Publication year - 2021
Publication title -
journal of cardiovascular electrophysiology
Language(s) - English
Resource type - Journals
SCImago Journal Rank - 1.193
H-Index - 138
eISSN - 1540-8167
pISSN - 1045-3873
DOI - 10.1111/jce.14881
Subject(s) - medicine , concomitant , implant , ablation , hazard ratio , surgery , artificial cardiac pacemaker , confidence interval , cardiology
Background The feasibility and outcomes of concomitant atrioventricular node ablation (AVNA) and leadless pacemaker implant are not well studied. We report outcomes in patients undergoing Micra implant with concomitant AVNA. Methods Patients undergoing AVNA at the time of Micra implant from the Micra Transcatheter Pacing (IDE) Study, Continued Access (CA) study, and Post‐Approval Registry (PAR) were included in the analysis and compared to Micra patients without AVNA. Baseline characteristics, acute and follow‐up outcomes, and electrical performance were compared between patients with and without AVNA during the follow‐up period.
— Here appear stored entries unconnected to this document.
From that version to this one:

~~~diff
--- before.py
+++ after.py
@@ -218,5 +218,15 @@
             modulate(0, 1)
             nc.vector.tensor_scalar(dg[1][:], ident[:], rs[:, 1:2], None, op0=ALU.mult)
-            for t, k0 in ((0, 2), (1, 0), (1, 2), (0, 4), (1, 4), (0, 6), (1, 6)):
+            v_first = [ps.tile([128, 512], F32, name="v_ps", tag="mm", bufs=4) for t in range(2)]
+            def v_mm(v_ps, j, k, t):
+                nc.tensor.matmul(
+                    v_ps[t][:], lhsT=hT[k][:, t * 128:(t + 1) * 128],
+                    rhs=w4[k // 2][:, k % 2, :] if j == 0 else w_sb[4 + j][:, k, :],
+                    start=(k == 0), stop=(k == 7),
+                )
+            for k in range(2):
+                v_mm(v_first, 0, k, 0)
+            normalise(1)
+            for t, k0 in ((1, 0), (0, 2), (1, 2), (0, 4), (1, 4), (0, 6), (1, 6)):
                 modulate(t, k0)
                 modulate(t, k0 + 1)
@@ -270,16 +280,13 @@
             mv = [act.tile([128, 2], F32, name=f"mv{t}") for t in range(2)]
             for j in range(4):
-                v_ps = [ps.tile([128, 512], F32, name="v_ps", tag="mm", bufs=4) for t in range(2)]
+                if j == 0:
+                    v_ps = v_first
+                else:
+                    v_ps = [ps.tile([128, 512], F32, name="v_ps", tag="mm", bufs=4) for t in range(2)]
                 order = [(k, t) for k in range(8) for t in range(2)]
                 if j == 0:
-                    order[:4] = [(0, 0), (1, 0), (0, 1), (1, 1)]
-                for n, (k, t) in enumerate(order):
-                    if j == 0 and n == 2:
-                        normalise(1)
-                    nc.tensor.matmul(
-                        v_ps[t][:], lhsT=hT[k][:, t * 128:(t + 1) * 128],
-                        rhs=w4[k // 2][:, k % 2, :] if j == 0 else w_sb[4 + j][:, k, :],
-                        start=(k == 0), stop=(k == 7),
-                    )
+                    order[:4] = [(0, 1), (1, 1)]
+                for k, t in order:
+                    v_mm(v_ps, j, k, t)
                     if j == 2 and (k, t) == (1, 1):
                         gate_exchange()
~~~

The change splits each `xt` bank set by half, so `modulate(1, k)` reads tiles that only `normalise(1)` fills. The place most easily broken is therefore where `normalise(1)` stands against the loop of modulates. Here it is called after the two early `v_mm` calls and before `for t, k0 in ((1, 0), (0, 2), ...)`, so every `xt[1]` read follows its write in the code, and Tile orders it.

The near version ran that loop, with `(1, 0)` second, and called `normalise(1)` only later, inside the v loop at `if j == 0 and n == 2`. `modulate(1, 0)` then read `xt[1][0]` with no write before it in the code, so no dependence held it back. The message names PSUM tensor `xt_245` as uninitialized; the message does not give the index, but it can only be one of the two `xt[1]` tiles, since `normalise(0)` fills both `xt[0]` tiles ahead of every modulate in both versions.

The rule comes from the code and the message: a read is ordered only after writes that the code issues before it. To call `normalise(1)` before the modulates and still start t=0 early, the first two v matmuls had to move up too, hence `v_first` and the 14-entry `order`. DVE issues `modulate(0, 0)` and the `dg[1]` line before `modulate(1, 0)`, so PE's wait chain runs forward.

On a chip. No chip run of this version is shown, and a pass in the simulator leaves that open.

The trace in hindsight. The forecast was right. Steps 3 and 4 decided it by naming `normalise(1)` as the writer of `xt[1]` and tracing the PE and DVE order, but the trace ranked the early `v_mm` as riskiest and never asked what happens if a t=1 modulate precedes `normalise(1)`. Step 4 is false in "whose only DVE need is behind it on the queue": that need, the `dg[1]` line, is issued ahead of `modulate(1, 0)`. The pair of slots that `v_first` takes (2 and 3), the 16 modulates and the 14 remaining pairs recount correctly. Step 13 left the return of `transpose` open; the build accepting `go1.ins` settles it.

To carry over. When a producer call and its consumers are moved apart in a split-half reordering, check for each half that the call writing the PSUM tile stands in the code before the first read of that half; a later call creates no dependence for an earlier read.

Results A total of 192 patients (mean age 77.4 ± 8.9 years, 72% female) underwent AVNA at the time of Micra implant and were followed for 20.4 ± 15.6 months. AVNA patients were older, more frequently female, and tended to have more co‐morbid conditions compared with non‐AVNA patients ( N  = 2616). Implant was successful in 191 of 192 patients (99.5%). The mean pacing threshold at implant was 0.58 ± 0.35 V and remained stable during follow‐up. Major complications within 30 days occurred more frequently in AVNA patients than non‐AVNA patients (7.3% vs. 2.0%, p  < .001). The risk of major complications through 36‐months was higher in AVNA patients (hazard ratio: 3.81, 95% confidence interval: 2.33–6.23, p  < .001). Intermittent loss of capture occurred in three AVNA patients (1.6%), all were within 30 days of implant and required system revision. There were no device macrodislodgements or unexpected device malfunctions. Conclusion Concomitant AVN ablation and leadless pacemaker implant is feasible. Pacing thresholds are stable over time. However, patient comorbidities and the risk of major complications are higher in patients undergoing AVNA.